The retrieval and mental representation of biased and balanced irregular polysemes: Evidence from
priming and eye-fixations
We investigated the retrieval and mental representation of irregular polysemes with either one more frequent,
dominant sense (biased, e.g. OIL: car; cooking) or two equally frequent senses (balanced, e.g. CROSS: church;
street). The different readings of irregular polysemes are semantically related but cannot be derived via productive
rules. We compared irregular polysemes with biased and balanced homonyms (BANK: financial institution; side of
river) whose meanings are semantically unrelated. Duffy et al. (1988) have shown for biased homonyms that only
dominant meanings are accessed in the absence of context whereas prior context supporting the less frequent,
subordinate meaning leads to meaning competition. Balanced homonyms, on the other hand, yield competition in
the absence of context and lead to only marginally longer reading times when following biasing context. These
results indicate that (a) the meanings of homonyms are stored separately and (b) relative frequency between
meanings differently affects retrieval. Evidence regarding irregular polysemes is mixed. Some studies support
separate entries (Klein & Murphy, 2001; 2002). Others support a single-entry account (Beretta et al., 2005).
Crucially, most studies have failed to carefully control the relative frequency and degree of semantic relatedness
of irregular polysemes senses. These factors were controlled in priming and eye-tracking experiments.
In Experiment 1, participants made lexical decisions to single words on the computer screen. Experimental trials
consisted of a homonymous or polysemous biased (BANK, OIL) or balanced (CALF, CROSS) prime and a target
instantiating the dominant (ROB, TRADE | GOAT, CHURCH) or subordinate (SWIM, KITCHEN | SHIN, STREET)
interpretation. We fully crossed ambiguity (homonymy vs. polysemy), dominance (dominant vs. subordinate), and
bias (biased vs. balanced). The SOA was 200ms. We found that only dominant targets of biased homonyms and
neither target of biased polysemes were primed. In contrast, both targets of balanced homonyms and polysemes
were facilitated by the respective primes. These results suggest that without context only shared semantic features
of biased irregular polysemes are initially activated whereas non-shared features are additionally activated for
balanced polysemes (hence the resemblance to balanced homonyms).
We tested this hypothesis by eye-tracking sentences containing biased and balanced homonyms and irregular
polysemes that were preceded (context-first) or followed (context-last) by a subordinate-reading context clause.

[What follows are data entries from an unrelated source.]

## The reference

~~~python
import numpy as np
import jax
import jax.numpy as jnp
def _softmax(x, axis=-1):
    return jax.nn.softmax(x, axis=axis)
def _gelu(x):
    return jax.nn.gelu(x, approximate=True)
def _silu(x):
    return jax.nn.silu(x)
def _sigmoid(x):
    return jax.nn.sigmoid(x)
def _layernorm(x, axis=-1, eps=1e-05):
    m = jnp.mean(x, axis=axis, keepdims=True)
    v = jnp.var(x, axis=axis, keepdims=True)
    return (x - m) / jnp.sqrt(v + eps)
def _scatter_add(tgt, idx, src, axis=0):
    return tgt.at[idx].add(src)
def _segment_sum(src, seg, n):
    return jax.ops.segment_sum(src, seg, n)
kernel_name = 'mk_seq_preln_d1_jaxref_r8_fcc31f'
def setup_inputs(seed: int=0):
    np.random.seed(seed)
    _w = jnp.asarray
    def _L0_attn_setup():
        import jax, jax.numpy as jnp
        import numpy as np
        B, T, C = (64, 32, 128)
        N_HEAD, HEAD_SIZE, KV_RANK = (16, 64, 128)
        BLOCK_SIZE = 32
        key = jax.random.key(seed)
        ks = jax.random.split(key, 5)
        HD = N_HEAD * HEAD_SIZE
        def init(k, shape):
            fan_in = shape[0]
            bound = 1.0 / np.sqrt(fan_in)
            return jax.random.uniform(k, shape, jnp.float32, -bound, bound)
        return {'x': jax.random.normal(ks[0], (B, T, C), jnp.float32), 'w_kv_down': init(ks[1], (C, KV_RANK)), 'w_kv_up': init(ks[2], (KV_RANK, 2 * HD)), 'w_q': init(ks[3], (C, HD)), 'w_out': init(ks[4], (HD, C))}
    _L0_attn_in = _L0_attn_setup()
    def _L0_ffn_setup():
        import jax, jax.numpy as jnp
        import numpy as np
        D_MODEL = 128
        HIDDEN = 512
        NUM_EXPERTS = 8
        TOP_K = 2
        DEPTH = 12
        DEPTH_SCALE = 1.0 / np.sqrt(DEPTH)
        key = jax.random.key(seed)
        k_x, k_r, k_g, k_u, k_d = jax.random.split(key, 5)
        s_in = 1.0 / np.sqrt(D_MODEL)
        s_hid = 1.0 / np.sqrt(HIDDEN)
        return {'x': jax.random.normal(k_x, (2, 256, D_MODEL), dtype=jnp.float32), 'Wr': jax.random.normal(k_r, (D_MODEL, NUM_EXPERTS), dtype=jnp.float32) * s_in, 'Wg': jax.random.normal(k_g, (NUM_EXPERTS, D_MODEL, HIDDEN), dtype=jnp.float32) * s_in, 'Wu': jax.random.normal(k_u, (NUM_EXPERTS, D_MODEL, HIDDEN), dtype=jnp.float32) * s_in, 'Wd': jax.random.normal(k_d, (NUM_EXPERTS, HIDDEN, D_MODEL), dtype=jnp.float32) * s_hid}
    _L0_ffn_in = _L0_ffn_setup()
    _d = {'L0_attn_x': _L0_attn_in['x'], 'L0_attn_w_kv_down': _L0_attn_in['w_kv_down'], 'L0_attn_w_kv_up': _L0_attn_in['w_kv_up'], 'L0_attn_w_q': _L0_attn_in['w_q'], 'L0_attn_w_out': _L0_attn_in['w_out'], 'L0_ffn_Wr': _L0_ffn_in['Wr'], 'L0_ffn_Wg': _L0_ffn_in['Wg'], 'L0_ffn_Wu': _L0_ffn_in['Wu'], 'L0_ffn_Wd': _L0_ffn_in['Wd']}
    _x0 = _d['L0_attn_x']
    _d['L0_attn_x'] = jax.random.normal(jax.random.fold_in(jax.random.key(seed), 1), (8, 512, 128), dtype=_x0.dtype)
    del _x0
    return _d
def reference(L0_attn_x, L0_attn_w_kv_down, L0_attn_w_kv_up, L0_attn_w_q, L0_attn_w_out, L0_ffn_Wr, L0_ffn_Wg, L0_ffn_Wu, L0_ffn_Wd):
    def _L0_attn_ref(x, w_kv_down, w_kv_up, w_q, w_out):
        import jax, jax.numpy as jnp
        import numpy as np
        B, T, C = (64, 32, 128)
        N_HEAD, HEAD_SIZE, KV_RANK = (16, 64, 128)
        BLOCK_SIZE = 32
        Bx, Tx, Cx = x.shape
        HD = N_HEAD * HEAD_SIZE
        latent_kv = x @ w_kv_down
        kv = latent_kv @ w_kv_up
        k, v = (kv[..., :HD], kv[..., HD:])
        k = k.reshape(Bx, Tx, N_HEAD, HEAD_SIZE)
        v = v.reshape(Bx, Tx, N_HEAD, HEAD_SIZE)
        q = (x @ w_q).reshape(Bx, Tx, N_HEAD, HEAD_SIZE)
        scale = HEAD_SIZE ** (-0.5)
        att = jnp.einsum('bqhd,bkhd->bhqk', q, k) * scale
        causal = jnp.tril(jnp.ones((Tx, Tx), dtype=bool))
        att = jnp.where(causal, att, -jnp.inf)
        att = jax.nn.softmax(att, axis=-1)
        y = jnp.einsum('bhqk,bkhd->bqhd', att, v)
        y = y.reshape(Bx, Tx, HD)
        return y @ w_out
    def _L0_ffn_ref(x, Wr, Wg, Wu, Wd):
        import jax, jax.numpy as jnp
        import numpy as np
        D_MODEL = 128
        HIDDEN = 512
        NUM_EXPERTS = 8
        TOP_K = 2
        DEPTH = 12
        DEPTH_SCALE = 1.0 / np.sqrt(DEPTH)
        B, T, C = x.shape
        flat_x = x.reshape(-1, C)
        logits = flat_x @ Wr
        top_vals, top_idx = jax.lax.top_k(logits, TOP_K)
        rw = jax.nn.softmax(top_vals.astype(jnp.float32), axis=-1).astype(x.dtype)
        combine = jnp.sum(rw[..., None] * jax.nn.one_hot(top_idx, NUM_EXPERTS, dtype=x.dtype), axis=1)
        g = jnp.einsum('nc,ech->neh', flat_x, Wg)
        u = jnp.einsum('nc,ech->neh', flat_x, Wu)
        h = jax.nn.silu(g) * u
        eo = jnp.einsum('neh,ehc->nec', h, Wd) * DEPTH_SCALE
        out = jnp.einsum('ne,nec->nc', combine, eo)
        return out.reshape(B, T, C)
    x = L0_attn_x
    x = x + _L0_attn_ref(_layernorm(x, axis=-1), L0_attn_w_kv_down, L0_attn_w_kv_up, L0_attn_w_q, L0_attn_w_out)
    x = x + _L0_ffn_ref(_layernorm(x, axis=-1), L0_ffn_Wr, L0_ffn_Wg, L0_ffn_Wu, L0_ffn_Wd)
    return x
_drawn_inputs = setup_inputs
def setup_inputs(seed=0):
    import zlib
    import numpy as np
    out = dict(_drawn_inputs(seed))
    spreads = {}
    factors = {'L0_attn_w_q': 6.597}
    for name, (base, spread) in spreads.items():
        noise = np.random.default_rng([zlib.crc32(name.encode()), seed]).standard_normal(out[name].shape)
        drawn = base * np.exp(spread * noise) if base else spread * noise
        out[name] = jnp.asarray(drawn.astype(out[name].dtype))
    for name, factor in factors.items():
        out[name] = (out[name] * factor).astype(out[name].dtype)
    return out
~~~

We substituted matched words to provide a baseline. In the absence of prior context for balanced items, first
fixations and total reading times were longer on homonyms but not polysemes. This indicates meaning
competition between a homonym’s but not a polyseme’s readings of equal frequency. The following
(disambiguating) context word had longer first fixations, gaze durations, and total times for polysemes but not
homonyms. The slow-down suggests that both senses of the polyseme were activated whereas only one of the
homonym’s meanings had been retrieved in the preceding clause (which turned out to be correct 50% of the time).
For biased items in the context-first condition, the spillover of homonyms but not polysemes yielded longer first
fixations, gaze durations, and total times. Likewise in the context-last condition, the disambiguating word had
longer first fixations and total times when following a homonym but not a polyseme. This reflects competition
between context and frequency for a homonym’s but not a polyseme’s readings of unequal frequencies.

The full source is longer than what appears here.